As Pietro starts anew in America, the landscape turns from green hills to black coal country. He finds work in the mine where his musician’s hands blister, the coal dust stifles his clarinetist’s breathe. It’s grim, cold, dirty.

Though I intentionally kept the war in the background because it must have felt a world away, the setting is similar to the bleak and brutal feel of WWI.

Against the dismal and trying backdrop, without the fury and immediacy of WWII, the characters personal stories could shine. They had a greater opportunity to orchestrate their own paths, or in Pietro’s case, his own symphony.

The pervasive nature of conflict in WWII lends itself to a much narrower stage of opportunity for characters to pilot their own paths. What’s more, those same seductive battles, landings, and atrocities are inescapable. Readers know the horrors that unfolded, so even when a story is one of hope, there can’t help but also be an air of grief.

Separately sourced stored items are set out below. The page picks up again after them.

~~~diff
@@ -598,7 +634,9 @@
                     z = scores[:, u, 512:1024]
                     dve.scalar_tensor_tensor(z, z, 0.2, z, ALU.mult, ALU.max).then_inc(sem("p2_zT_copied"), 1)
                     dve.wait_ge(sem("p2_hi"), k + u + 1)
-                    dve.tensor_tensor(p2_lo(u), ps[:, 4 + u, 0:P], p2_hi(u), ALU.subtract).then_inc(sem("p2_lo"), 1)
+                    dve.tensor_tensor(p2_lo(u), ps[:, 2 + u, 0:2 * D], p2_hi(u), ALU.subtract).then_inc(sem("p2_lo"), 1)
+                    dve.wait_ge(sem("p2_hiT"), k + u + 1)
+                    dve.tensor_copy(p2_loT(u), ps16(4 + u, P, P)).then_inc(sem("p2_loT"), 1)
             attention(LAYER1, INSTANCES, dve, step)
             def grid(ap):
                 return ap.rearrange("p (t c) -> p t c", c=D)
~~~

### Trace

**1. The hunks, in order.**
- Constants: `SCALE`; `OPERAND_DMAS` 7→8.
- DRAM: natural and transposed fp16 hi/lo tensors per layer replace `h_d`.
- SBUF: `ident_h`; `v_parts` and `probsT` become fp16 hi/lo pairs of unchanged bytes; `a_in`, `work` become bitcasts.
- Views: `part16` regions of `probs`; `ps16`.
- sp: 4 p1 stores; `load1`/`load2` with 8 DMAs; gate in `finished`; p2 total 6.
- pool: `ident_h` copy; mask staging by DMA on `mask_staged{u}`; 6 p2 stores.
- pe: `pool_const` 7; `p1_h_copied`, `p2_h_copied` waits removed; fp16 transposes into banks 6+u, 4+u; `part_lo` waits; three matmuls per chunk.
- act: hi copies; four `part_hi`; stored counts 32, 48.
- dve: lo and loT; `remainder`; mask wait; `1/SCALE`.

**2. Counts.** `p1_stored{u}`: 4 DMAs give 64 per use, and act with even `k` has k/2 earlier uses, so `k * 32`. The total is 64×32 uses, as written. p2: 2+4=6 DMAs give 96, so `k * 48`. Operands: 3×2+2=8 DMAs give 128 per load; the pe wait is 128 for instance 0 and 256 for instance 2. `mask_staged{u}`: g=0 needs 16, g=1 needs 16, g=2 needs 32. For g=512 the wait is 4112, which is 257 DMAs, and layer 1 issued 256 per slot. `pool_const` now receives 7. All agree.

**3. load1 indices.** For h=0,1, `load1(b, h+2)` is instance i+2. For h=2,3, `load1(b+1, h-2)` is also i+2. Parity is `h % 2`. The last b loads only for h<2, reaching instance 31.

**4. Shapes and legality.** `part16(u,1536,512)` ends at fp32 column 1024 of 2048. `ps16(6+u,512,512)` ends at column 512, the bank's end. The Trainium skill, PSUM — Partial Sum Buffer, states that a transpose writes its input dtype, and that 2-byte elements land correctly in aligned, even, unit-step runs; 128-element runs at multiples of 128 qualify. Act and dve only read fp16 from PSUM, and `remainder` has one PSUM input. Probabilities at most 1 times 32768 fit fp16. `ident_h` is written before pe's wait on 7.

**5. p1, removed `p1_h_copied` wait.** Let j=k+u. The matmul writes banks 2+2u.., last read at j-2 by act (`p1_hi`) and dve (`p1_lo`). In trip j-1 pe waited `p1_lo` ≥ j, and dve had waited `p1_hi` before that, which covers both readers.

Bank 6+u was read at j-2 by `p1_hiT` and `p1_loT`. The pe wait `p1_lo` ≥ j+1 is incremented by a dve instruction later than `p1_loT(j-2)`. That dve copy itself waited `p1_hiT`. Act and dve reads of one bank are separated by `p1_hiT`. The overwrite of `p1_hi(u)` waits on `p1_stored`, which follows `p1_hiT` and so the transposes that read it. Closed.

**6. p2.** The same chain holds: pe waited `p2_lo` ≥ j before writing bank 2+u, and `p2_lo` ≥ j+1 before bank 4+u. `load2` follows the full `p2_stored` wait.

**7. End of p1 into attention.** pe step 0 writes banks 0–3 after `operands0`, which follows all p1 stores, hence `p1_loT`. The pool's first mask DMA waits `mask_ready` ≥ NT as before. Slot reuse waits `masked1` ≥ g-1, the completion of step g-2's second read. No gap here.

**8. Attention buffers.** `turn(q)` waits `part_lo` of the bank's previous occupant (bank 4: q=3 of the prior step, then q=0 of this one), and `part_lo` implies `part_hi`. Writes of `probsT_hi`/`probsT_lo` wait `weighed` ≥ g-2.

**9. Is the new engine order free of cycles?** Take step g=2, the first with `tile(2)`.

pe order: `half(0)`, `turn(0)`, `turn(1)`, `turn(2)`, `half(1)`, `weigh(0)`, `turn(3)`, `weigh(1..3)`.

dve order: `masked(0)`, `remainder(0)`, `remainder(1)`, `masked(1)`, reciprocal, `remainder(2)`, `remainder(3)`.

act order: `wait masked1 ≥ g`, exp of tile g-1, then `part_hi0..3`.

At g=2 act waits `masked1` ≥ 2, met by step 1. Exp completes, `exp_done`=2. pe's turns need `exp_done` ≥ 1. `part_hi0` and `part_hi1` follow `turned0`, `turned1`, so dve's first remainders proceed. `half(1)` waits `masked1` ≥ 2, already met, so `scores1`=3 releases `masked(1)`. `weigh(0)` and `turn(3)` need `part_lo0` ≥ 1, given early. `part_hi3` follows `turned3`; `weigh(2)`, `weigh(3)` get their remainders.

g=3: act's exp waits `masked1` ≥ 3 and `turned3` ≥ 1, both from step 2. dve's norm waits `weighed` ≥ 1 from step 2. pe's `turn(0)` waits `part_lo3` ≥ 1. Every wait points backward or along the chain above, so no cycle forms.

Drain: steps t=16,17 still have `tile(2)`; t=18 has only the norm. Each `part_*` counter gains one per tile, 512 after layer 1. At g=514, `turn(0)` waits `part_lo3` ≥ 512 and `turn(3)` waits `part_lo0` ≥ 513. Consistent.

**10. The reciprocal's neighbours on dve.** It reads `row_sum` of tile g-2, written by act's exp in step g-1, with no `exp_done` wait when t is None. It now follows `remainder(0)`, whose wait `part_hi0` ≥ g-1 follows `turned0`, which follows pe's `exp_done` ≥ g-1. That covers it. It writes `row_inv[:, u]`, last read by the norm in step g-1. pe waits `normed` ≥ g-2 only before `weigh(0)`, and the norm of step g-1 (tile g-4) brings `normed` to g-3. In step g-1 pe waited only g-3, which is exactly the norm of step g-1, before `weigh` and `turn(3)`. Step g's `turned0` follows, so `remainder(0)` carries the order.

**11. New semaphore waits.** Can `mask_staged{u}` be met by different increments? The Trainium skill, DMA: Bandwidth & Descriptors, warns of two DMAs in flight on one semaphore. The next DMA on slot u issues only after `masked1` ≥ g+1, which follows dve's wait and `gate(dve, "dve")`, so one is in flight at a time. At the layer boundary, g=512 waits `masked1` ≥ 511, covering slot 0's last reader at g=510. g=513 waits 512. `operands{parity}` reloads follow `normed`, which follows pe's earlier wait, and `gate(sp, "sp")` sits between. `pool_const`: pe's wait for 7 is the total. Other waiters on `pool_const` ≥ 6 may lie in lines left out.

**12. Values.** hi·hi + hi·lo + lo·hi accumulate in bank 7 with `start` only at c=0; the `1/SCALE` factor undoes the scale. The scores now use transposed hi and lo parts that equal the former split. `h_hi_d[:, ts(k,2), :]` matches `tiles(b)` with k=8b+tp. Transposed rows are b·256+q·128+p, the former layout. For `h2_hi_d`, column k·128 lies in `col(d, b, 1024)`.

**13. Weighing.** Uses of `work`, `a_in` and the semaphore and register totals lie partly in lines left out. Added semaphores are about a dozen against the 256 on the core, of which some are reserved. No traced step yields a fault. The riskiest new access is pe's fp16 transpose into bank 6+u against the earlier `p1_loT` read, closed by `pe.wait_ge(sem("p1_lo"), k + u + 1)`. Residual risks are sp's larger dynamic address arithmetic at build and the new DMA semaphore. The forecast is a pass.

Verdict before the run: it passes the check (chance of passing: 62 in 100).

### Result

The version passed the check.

And while nothing could compare to the horrors of the concentration camps and atrocities perpetrated against Jews, the WWI era is a chance to explore prejudice and discrimination. Even though on a very different scale with a much less devastating outcome, prejudice was much closer to home—in the mines, bars, even the churches—and perhaps because of that, more relatable.

What was once a thriving town with a deep sense of hope for the future is today a quiet town with a deep sense of pride in its origins. Ethnic backgrounds are a point of pride, not division. From this vantage point of 2021, an era of mass migration, that is a lesson worth revisiting.

Both World Wars are no doubt important, lest we forget. They offer ample opportunity to explore the stuff stories are made of—resilience, human strengths and failings, intolerance, what people are capable of in tenuous circumstances. I read WWII stories voraciously but would certainly like to see more stories crafted from the goldmine of 1910s stories still told at the family dinner table, before generations forget entirely how they came to be here. Instead of a re-direct, I’d welcome an ample choice of options when I search for WWI fiction—stories of immigrants, of sacrifice, change, and hope.

Hilary Hauck is the author of From Ashes to Song, her debut novel. A writer and translator, her work has appeared in the Mindful Writers Retreat Series anthologies, the Ekphrastic Review, Balloons Lit. Journal, and the Telepoem Booth. She moved to Italy from her native UK as a young adult, where she mastered the language, learned how to cook food she can no longer eat, and won a karate championship. After meeting her husband, Hilary came to the US and drew inspiration from Pennsylvania coal history, which soon became the setting for her debut novel. Hilary is Chair of the Festival of Books in the Alleghenies, past president of Pennwriters, and a graduate of RULE. She lives on a small patch of woods in rural Pennsylvania with her husband, one of their three adult children, a cat with a passion for laundry, and an oversized German Shepherd called Hobbes—of the Calvin variety.